▸ **Your assignment**: Look below and pull out each line with the word "gates".

Stored items:
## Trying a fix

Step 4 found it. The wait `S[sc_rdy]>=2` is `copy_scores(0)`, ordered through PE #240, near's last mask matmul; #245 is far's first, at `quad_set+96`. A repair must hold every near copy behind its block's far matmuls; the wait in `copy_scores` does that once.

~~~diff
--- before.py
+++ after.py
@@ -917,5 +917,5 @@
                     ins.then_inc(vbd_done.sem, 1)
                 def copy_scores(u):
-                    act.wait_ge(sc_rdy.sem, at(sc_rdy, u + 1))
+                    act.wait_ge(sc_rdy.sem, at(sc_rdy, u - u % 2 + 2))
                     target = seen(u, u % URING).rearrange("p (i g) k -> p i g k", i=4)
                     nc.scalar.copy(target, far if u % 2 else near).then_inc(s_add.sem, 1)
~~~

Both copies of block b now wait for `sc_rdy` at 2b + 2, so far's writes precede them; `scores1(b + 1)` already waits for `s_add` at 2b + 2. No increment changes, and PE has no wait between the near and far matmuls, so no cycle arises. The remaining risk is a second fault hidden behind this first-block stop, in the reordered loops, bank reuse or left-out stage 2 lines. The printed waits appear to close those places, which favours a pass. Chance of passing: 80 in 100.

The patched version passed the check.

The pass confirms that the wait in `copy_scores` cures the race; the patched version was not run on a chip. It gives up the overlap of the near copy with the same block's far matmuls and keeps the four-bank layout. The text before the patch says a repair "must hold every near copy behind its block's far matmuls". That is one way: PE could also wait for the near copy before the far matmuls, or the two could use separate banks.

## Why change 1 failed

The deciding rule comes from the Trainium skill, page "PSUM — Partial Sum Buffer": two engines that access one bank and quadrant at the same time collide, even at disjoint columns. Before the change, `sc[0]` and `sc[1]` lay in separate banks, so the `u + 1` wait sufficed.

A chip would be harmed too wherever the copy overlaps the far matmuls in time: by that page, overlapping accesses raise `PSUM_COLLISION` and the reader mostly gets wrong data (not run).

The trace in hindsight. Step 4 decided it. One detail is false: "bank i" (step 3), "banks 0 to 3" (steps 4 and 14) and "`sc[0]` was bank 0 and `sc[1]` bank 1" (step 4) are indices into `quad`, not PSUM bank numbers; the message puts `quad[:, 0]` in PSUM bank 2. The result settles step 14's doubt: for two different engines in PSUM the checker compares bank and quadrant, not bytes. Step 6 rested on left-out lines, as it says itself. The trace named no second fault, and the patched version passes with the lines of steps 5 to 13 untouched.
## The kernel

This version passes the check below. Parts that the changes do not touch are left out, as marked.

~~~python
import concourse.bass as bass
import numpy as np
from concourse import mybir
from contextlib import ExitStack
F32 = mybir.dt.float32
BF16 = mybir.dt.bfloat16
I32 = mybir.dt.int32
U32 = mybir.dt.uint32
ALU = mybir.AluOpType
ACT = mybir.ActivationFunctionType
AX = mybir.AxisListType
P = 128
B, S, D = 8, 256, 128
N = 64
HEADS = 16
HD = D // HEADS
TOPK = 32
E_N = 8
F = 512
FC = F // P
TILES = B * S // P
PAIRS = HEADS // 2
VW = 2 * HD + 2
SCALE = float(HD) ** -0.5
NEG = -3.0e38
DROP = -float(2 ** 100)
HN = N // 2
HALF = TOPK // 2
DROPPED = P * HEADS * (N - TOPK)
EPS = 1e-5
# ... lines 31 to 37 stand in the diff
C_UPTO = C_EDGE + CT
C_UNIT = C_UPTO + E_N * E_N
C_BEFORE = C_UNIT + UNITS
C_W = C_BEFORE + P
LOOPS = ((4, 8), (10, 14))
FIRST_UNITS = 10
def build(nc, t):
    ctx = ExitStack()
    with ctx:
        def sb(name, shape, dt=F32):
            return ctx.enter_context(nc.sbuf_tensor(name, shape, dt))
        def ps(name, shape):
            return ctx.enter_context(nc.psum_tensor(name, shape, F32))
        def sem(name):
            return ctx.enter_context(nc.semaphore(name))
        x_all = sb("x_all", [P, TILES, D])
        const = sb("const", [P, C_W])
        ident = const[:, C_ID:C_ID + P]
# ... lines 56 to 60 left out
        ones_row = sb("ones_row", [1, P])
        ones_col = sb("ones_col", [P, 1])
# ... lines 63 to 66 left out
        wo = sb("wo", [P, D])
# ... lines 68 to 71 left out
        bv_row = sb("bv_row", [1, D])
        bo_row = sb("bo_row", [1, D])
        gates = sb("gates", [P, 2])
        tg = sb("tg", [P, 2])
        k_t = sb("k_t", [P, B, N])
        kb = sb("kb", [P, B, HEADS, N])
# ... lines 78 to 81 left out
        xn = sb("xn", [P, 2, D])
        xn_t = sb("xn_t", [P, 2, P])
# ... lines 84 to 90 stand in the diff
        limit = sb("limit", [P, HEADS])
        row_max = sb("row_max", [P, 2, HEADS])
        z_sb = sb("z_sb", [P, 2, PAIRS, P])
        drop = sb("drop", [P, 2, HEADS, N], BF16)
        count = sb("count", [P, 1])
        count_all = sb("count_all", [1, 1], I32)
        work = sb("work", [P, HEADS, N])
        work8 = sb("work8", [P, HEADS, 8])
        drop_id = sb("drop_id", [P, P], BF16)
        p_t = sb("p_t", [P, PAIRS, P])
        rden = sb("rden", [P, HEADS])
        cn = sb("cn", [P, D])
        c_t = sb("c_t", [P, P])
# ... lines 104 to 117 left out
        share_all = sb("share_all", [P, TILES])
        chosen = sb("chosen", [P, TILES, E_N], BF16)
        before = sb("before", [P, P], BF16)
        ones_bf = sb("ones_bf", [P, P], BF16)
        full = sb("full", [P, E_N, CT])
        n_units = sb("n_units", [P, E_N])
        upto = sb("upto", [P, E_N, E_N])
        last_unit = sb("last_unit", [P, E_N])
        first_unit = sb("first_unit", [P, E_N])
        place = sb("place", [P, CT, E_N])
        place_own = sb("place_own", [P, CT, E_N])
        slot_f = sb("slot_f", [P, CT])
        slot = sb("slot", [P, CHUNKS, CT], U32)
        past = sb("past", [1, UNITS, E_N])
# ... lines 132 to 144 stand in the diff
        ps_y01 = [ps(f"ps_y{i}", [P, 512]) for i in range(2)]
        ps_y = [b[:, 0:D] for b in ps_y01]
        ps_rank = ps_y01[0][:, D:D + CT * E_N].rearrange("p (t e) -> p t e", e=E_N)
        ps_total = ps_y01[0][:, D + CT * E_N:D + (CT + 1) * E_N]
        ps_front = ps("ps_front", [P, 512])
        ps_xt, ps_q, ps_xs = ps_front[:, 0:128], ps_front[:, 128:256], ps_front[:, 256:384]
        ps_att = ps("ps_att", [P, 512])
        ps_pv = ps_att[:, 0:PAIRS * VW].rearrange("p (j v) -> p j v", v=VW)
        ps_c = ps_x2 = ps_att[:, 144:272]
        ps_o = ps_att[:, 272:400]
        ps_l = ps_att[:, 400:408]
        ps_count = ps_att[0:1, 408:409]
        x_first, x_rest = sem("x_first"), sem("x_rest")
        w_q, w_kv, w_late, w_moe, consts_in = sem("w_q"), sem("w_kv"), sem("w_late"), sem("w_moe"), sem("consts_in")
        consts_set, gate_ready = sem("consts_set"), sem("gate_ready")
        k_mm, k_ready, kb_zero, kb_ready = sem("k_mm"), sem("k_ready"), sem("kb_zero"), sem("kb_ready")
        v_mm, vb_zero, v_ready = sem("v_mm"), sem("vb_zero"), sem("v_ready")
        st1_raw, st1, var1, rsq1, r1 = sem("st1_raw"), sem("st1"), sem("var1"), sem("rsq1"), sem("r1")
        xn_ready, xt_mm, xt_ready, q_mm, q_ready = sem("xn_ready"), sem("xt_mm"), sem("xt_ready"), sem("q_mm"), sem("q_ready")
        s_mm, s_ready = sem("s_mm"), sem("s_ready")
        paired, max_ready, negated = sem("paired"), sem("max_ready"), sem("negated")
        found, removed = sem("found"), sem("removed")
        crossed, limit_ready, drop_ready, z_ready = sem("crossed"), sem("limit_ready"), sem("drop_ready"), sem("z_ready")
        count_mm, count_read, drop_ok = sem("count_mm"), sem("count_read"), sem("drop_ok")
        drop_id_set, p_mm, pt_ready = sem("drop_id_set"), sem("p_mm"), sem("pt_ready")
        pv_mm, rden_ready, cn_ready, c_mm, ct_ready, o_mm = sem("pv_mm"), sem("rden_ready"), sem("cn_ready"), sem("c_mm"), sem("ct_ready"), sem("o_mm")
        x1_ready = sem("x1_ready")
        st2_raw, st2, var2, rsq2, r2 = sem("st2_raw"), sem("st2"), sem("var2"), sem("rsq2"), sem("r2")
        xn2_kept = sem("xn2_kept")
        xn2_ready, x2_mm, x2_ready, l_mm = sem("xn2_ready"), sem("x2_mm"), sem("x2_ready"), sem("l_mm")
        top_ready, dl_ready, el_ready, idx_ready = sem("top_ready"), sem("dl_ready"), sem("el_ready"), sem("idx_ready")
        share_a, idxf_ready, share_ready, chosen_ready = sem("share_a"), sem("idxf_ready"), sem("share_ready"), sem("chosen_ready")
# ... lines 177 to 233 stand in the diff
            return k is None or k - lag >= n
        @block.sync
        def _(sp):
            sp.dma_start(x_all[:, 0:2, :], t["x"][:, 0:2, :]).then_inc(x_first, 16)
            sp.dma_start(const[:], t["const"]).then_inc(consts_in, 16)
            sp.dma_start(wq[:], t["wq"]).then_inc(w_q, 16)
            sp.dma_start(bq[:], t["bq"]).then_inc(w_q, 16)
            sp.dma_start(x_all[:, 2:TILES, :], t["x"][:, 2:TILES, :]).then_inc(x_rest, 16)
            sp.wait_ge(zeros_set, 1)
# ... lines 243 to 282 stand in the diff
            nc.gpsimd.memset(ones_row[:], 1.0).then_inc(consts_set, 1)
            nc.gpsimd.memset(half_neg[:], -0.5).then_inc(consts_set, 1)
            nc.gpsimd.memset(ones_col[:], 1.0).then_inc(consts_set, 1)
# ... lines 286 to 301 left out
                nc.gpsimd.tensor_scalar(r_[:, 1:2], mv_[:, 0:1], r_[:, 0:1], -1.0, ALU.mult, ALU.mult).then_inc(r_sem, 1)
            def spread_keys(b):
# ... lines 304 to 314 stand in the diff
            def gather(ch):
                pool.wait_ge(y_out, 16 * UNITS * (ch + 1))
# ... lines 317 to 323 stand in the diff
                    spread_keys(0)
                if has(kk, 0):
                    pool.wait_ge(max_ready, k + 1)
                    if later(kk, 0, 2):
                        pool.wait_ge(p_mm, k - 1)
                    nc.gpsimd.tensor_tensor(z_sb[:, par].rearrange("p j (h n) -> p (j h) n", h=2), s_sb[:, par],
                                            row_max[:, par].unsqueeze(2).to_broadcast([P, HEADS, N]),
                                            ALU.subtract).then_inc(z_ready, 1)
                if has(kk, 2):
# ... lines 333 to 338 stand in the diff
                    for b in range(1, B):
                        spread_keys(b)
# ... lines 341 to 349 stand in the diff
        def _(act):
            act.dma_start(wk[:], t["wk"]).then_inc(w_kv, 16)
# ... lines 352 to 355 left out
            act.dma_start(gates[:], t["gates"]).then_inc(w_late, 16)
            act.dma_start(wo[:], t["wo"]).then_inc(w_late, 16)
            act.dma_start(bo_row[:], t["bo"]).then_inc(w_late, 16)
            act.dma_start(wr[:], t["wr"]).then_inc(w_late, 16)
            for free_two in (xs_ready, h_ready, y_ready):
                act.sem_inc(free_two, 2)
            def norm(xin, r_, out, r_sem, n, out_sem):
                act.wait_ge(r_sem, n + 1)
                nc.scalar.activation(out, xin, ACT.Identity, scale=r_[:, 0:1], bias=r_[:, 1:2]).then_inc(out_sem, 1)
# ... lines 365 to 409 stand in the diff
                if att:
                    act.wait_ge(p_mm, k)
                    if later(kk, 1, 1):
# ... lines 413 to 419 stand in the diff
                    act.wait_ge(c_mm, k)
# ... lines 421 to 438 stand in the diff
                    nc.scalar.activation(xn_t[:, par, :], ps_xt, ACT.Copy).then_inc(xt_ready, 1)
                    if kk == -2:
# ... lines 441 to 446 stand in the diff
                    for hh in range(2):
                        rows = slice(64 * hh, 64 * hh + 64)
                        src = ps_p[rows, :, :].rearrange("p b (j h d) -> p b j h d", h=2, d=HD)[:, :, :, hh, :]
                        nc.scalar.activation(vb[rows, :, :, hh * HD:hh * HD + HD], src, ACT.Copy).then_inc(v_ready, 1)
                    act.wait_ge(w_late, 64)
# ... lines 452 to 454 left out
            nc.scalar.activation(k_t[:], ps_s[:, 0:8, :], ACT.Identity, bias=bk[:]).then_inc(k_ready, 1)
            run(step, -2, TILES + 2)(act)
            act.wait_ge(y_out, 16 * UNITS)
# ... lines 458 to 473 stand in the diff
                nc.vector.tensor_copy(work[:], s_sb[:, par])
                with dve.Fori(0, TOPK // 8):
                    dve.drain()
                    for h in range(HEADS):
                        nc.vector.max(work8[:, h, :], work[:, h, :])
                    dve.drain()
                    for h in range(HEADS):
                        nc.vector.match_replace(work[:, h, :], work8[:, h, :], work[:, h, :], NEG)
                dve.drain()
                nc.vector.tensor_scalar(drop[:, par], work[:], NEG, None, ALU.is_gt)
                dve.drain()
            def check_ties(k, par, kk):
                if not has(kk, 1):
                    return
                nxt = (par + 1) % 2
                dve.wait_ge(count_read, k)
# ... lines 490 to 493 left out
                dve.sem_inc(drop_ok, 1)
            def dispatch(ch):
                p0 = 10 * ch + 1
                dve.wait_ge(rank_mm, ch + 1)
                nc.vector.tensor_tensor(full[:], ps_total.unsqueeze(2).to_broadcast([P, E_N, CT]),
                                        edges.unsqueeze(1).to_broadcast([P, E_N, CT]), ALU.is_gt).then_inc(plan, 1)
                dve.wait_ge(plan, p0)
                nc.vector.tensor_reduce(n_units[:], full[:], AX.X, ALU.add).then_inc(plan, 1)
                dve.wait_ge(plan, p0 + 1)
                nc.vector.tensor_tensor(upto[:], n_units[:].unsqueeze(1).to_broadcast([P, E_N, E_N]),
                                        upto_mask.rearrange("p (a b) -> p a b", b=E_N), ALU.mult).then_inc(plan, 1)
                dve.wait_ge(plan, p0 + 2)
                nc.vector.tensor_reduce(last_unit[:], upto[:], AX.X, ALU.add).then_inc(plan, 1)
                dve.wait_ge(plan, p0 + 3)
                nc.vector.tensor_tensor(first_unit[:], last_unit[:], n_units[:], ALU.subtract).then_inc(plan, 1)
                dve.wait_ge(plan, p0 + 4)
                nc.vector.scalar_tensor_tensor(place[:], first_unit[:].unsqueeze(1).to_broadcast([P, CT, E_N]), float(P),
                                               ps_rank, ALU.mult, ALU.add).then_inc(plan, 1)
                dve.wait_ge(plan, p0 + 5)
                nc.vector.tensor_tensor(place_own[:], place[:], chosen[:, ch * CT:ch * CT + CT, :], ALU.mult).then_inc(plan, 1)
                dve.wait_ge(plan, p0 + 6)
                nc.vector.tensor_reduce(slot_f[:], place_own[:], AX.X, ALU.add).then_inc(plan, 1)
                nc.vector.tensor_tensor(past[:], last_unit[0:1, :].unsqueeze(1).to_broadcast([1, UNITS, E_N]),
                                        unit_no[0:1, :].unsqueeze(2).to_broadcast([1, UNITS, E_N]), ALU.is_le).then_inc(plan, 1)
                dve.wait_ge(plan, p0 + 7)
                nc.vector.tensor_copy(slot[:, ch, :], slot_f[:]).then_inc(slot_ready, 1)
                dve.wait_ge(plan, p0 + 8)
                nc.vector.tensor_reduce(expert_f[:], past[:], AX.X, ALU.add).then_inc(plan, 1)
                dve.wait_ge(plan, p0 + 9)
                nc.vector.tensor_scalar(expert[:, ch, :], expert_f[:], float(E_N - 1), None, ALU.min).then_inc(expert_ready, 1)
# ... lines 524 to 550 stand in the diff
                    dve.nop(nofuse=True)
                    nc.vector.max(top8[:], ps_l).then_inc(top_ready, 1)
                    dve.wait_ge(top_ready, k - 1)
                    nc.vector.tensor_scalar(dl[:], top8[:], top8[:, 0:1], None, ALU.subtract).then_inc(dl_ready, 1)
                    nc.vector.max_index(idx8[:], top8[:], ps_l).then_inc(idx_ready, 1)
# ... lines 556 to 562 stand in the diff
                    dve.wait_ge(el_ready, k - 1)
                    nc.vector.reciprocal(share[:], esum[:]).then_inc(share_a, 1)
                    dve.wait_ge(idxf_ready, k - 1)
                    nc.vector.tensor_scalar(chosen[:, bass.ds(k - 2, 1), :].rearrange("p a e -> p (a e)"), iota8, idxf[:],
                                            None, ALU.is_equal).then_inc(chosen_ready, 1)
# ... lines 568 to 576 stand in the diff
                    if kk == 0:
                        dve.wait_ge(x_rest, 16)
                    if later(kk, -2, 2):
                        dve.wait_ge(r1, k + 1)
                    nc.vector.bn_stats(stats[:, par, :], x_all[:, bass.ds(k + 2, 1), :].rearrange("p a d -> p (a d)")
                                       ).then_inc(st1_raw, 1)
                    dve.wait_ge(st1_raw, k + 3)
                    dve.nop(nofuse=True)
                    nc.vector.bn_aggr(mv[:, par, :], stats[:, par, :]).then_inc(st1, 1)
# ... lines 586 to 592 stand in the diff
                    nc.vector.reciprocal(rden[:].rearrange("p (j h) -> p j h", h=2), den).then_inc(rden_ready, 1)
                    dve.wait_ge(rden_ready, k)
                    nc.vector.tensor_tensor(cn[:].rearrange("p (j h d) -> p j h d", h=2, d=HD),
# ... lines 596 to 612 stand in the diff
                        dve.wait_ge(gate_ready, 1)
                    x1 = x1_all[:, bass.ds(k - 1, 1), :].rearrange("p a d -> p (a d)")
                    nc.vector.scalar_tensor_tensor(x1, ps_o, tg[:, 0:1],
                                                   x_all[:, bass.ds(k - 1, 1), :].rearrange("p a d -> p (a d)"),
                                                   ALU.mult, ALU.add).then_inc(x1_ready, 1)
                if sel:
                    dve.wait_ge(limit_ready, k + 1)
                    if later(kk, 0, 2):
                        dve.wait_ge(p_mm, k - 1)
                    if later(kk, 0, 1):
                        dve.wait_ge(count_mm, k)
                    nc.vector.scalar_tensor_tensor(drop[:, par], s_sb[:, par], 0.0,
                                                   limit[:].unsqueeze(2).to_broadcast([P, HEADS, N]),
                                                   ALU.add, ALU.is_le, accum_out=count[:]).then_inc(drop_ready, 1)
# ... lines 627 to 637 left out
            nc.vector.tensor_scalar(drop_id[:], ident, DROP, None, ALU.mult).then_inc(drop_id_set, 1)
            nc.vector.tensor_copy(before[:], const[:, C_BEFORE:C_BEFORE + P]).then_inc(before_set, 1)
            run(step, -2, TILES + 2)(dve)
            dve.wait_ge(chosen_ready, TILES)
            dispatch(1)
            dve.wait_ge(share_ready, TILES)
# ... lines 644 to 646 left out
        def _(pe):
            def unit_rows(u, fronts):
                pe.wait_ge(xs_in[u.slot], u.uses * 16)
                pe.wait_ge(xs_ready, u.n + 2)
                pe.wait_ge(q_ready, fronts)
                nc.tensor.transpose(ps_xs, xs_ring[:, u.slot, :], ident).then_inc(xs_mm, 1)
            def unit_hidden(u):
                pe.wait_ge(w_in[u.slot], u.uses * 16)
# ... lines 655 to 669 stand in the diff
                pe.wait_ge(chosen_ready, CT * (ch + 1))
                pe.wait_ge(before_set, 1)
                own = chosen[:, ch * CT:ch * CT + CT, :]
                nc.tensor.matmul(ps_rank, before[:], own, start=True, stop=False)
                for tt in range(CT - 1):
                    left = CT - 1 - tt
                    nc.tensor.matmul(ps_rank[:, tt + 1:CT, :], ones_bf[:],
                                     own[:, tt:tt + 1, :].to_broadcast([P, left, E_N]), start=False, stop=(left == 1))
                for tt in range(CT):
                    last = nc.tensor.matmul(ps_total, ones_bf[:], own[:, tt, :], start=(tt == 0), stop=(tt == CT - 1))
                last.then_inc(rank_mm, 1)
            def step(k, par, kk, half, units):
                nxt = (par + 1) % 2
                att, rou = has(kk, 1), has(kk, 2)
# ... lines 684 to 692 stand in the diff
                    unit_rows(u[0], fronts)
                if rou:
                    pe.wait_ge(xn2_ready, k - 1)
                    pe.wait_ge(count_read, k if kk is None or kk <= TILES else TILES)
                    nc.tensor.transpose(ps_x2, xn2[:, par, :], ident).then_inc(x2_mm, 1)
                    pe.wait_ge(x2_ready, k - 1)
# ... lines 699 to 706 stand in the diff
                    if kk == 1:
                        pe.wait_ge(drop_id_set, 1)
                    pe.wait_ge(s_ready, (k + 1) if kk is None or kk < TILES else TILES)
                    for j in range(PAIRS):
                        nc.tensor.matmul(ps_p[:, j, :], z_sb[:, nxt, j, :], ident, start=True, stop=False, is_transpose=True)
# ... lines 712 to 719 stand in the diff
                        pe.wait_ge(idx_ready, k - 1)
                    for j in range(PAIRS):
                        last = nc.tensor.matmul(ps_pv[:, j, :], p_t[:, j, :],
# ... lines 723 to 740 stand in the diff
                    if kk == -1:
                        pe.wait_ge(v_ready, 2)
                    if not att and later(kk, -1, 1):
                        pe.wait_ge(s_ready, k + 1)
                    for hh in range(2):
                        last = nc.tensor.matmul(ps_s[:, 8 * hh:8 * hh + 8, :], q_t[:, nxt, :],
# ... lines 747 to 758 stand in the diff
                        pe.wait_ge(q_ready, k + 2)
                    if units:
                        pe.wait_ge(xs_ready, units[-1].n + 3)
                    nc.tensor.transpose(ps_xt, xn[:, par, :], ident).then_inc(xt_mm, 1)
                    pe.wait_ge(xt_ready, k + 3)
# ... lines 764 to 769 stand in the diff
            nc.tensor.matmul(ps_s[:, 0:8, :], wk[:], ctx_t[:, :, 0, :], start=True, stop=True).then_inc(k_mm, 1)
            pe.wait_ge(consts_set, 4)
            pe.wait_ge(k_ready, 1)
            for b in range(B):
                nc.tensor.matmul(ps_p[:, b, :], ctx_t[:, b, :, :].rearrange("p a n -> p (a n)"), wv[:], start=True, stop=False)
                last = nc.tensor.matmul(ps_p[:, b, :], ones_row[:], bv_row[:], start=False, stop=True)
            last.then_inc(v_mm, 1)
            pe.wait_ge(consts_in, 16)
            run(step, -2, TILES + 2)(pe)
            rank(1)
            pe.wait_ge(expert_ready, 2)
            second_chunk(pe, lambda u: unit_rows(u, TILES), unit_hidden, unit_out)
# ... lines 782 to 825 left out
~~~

▸ **Written solution**:
        gates = sb("gates", [P, 2])
            act.dma_start(gates[:], t["gates"]).then_inc(w_late, 16)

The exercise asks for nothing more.